President Zine El Abidine Ben Ali of the ruling Democratic Constitutional Rally (RCD) chose the day to begin his presidential campaign for a fifth term, delivering a speech to thousands of supporters. He used the occasion to outline his platform, which includes developing the media and creating a youth parliament, and pledge fairness in this year's elections.

Besides Ben Ali, the Tunisian Constitutional Council approved three other presidential candidates: Mohamed Bouchiha of the Popular Unity Party (PUP), Ahmed Innoubli of the Unionist Democratic Union, and Ahmed Ibrahim of the Ettajdid Movement.

Not every opposition party is participating. The Progressive Democratic Party, headed by Maya Jribi, announced on Sunday that it was pulling out of the legislative races due to what it called a "lack of the necessary requirements for participation".

The remaining parties began the first day of campaigning by placing candidates' pictures, party posters and manifestos in locations set aside for electoral materials. Party workers also distributed flyers to voters

However, some of the spaces designated for party materials remained empty, either because some parties found the locations inaccessible or because their manifestos and pictures of candidates were confiscated. The Ettajdid Movement claimed that this was the case for their presidential candidate, Ahmed Ibrahim.

Party member Sofiene Chourabi claimed on Facebook that Tunisian authorities confiscated Ibrahim's manifestos and demanded the deletion of five whole paragraphs. They also reportedly confiscated campaign pictures of Ibrahim.

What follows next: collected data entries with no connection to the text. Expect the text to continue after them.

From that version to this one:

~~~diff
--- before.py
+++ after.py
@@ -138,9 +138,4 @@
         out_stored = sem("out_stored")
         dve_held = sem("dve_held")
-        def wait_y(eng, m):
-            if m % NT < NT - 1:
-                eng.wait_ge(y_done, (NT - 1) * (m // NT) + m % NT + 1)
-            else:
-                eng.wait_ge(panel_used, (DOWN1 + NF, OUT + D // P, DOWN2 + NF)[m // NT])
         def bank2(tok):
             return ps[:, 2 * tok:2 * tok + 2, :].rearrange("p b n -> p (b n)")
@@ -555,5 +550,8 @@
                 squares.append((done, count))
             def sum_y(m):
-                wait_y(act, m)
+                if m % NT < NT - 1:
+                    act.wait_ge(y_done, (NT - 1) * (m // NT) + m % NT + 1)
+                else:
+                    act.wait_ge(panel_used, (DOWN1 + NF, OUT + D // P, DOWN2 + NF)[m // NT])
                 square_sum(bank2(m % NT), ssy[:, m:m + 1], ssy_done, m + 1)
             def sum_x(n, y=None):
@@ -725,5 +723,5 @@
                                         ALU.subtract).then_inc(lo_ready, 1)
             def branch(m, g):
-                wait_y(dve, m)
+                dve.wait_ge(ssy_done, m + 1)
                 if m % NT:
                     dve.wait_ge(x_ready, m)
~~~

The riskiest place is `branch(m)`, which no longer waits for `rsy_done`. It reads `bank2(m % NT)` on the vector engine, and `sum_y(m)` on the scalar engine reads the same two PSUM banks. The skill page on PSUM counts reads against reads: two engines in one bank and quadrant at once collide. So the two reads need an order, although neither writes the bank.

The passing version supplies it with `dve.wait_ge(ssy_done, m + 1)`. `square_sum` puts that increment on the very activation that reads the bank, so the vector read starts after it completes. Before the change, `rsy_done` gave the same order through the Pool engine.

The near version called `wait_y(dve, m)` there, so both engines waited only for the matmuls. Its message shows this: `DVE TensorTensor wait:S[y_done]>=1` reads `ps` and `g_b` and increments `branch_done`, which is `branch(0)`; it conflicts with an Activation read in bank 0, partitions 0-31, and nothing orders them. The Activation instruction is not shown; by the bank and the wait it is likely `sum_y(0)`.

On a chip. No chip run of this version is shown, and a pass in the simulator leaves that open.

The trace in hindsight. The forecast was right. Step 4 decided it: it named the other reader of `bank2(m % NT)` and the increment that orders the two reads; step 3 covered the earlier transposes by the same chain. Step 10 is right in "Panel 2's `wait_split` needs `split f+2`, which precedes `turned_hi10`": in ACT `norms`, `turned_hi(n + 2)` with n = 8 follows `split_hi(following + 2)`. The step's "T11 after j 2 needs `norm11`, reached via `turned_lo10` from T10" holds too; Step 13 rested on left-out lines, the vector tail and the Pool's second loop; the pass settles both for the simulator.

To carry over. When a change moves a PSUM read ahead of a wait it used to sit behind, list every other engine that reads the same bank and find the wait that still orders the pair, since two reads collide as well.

Tunisian authorities have yet to comment on the allegations.

Ettajdid Movement members also complained that authorities seized the last edition of its at-Tarikal al- Jadid newspaper. According to party members, Interior Ministry agents collected all copies of the newspaper in the printing house on Saturday and told the printing house owner that the edition was being confiscated

A source interviewed by the Tunis News Agency said that under the Electoral Law and the Press Law, authorities confiscated the issue because it included manifestos that were published without completing the necessary legal submission procedures.

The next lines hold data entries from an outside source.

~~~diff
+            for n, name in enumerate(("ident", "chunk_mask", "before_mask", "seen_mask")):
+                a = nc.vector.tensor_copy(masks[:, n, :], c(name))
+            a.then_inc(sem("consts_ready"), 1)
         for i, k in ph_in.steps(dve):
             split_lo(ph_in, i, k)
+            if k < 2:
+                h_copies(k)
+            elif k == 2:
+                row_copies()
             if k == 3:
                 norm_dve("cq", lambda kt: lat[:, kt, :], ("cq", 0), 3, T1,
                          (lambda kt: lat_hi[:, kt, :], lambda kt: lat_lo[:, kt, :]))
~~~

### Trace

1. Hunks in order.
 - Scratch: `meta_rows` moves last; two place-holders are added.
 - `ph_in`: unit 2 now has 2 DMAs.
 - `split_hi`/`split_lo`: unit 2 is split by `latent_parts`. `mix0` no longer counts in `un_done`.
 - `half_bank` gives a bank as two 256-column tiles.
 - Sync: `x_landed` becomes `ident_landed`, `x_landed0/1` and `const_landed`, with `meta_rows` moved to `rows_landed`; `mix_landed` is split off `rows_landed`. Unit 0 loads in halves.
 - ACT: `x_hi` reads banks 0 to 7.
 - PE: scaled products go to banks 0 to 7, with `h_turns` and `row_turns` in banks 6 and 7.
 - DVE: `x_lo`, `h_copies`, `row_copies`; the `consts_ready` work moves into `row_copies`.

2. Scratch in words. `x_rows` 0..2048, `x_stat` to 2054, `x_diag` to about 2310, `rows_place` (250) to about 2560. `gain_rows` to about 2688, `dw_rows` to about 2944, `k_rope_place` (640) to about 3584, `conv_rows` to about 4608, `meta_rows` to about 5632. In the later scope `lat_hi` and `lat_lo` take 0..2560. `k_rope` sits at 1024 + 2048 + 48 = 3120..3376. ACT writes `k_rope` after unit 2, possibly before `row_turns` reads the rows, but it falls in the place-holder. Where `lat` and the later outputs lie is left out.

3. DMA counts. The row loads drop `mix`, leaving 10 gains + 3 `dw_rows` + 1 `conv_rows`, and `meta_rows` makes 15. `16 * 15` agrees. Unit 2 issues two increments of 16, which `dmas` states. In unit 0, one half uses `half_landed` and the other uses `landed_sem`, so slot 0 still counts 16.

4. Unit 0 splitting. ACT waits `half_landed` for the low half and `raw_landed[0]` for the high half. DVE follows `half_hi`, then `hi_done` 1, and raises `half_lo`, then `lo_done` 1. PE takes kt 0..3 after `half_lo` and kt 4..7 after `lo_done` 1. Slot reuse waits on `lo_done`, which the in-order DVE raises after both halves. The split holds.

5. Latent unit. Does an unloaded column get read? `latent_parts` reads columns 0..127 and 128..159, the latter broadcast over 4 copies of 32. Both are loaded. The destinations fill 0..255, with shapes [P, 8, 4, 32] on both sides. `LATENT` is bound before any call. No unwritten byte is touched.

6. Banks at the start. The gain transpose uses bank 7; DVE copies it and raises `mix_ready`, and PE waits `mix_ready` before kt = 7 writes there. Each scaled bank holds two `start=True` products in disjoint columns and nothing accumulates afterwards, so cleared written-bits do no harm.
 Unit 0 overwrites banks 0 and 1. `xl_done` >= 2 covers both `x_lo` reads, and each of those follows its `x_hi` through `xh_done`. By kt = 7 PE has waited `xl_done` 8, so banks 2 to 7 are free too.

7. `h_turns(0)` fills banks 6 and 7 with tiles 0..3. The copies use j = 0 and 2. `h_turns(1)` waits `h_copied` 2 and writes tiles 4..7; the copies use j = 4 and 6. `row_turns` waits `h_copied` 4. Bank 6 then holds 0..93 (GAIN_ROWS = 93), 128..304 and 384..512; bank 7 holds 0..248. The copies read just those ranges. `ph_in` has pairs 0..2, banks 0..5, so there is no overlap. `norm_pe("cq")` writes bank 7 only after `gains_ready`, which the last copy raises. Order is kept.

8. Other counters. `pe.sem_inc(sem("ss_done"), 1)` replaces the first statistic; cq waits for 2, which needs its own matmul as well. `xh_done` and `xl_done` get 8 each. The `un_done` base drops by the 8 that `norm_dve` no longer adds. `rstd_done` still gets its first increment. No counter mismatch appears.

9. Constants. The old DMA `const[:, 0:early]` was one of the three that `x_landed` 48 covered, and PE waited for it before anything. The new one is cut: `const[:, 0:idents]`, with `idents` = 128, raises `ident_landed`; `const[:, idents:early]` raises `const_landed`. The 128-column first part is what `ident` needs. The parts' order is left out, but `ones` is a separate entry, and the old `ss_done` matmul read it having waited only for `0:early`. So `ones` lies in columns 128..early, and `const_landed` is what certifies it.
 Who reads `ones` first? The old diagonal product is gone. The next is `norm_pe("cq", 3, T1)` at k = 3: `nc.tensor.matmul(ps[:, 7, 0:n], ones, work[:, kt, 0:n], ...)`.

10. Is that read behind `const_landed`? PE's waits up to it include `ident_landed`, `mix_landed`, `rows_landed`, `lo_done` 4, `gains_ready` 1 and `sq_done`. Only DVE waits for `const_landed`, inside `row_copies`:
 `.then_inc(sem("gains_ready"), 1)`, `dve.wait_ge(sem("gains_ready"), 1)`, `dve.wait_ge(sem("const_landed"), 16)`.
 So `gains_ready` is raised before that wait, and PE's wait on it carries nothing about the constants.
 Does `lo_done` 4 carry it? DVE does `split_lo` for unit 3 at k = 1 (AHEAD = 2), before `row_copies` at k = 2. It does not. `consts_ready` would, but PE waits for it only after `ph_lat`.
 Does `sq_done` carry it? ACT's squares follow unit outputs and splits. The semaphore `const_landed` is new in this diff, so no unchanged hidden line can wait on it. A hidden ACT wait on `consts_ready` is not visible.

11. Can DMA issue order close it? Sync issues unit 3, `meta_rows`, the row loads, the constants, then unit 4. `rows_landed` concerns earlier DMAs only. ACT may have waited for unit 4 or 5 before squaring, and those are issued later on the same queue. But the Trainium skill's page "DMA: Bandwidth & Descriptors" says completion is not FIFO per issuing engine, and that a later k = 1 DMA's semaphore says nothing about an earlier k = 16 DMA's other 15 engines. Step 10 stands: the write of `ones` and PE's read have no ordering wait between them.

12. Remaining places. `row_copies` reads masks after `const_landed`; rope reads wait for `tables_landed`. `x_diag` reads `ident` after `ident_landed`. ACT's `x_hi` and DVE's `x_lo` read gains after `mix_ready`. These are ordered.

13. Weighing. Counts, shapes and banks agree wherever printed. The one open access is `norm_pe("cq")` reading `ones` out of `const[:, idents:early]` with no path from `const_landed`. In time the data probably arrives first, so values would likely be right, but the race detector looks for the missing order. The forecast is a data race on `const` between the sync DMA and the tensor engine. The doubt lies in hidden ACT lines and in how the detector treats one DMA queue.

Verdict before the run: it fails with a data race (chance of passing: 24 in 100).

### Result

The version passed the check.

Other opposition parties chose to launch their campaigns outside of Tunis, as was the case with the socialist PUP. The Popular Unity Party kicked off its races from the Central Tunisia city of Kairouan.

Supporters of various other parties were seen parading through Tunisian streets, carrying party banners.

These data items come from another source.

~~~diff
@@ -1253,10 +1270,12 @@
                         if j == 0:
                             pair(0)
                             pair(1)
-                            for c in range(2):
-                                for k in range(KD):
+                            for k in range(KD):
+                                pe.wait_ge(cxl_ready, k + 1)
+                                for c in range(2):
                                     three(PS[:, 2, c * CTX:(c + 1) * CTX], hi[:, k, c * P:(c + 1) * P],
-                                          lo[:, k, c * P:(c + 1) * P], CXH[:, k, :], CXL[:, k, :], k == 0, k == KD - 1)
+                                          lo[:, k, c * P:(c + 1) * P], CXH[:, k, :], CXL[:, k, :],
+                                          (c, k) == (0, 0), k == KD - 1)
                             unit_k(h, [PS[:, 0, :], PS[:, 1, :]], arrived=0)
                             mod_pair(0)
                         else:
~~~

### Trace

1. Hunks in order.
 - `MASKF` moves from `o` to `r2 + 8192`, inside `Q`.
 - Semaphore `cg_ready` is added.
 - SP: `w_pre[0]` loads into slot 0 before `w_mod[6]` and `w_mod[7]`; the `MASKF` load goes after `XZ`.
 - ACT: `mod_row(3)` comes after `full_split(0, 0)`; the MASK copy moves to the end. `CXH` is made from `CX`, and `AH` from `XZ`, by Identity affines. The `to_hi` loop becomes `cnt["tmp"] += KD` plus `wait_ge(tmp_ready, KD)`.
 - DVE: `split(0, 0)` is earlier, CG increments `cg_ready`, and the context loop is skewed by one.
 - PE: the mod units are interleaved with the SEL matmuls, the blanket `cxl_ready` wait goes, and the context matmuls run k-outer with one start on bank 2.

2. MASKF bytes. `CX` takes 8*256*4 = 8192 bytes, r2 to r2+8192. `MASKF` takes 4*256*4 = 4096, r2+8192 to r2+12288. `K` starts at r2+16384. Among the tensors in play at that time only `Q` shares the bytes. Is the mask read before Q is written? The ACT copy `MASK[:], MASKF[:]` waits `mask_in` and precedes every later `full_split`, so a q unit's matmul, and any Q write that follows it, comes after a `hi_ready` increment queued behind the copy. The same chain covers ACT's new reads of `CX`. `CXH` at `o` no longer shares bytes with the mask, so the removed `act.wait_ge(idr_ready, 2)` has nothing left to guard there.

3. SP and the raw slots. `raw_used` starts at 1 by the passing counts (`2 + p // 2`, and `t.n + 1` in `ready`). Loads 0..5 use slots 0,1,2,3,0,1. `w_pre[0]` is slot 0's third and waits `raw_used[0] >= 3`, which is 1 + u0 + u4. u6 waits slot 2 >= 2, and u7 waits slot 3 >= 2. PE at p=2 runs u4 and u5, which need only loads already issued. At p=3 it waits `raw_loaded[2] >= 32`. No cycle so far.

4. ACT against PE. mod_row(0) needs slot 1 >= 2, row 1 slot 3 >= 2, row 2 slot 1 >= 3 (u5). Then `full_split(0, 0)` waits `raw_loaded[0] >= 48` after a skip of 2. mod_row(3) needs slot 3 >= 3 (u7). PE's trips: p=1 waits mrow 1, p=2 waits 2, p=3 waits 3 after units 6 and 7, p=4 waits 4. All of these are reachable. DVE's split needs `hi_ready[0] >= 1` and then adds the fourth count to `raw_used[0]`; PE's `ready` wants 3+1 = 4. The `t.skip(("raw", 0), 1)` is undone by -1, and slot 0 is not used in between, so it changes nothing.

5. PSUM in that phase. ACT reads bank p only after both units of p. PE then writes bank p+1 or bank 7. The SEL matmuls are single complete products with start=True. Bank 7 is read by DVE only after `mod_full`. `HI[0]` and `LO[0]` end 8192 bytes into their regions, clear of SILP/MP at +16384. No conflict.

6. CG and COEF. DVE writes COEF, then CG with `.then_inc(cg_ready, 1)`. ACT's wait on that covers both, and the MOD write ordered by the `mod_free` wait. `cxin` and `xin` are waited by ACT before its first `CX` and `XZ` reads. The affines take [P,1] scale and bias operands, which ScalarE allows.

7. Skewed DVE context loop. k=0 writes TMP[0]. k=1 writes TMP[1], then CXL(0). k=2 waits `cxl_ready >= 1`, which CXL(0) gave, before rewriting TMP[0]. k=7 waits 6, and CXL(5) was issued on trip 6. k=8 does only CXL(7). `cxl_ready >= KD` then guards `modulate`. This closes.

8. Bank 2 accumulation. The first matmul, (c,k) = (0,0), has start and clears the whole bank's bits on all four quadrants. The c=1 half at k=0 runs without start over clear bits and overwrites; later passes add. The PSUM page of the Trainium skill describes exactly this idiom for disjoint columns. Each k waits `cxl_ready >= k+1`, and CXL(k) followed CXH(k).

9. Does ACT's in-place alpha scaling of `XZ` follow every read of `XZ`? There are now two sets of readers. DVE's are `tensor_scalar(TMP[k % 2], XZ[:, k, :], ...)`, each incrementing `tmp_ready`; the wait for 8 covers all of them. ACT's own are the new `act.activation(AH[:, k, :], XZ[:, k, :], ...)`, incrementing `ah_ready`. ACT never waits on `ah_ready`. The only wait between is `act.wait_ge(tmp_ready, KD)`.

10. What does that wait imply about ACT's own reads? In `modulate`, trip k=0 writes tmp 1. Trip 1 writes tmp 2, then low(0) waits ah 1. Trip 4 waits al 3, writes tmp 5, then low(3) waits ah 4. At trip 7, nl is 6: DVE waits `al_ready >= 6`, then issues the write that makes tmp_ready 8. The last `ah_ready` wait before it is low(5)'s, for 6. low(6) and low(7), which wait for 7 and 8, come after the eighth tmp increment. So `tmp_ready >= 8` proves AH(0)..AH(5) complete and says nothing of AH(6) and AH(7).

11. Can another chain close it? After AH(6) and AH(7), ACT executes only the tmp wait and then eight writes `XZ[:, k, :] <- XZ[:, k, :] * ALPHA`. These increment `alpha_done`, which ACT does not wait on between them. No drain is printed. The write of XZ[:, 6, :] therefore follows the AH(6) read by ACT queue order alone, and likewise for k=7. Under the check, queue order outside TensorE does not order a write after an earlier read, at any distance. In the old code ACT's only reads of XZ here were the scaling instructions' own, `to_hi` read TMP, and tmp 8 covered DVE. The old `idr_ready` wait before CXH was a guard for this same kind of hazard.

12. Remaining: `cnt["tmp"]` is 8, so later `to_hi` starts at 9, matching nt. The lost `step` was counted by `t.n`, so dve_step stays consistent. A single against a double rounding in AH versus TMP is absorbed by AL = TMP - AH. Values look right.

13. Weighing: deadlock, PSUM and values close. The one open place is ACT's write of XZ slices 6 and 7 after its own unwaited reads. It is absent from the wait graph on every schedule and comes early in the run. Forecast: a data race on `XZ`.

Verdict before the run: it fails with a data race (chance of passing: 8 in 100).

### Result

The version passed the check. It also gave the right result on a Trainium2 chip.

RCD candidates began their campaigning under normal circumstances. RCD legislative candidate Hedi Jilani met with supporters on Sunday in the Bab Souika area. Party activists assembled around the candidate, wearing the signature red RCD scarves, singing party songs and carrying pictures of President Ben Ali.

"We'll dedicate all our energy to making our candidates win by a huge margin," said Mourad, who supports the RCD's candidates.

All of the candidates have recorded speeches that will be aired on Tunisian radio and television stations throughout the campaign period, which is slated to end October 23rd.

The speeches are being broadcast from Monday (October 12th) through Friday (October 23rd). Radio stations will broadcast the speeches at 4:00 PM, while speeches will be aired on television starting at 5:00 PM.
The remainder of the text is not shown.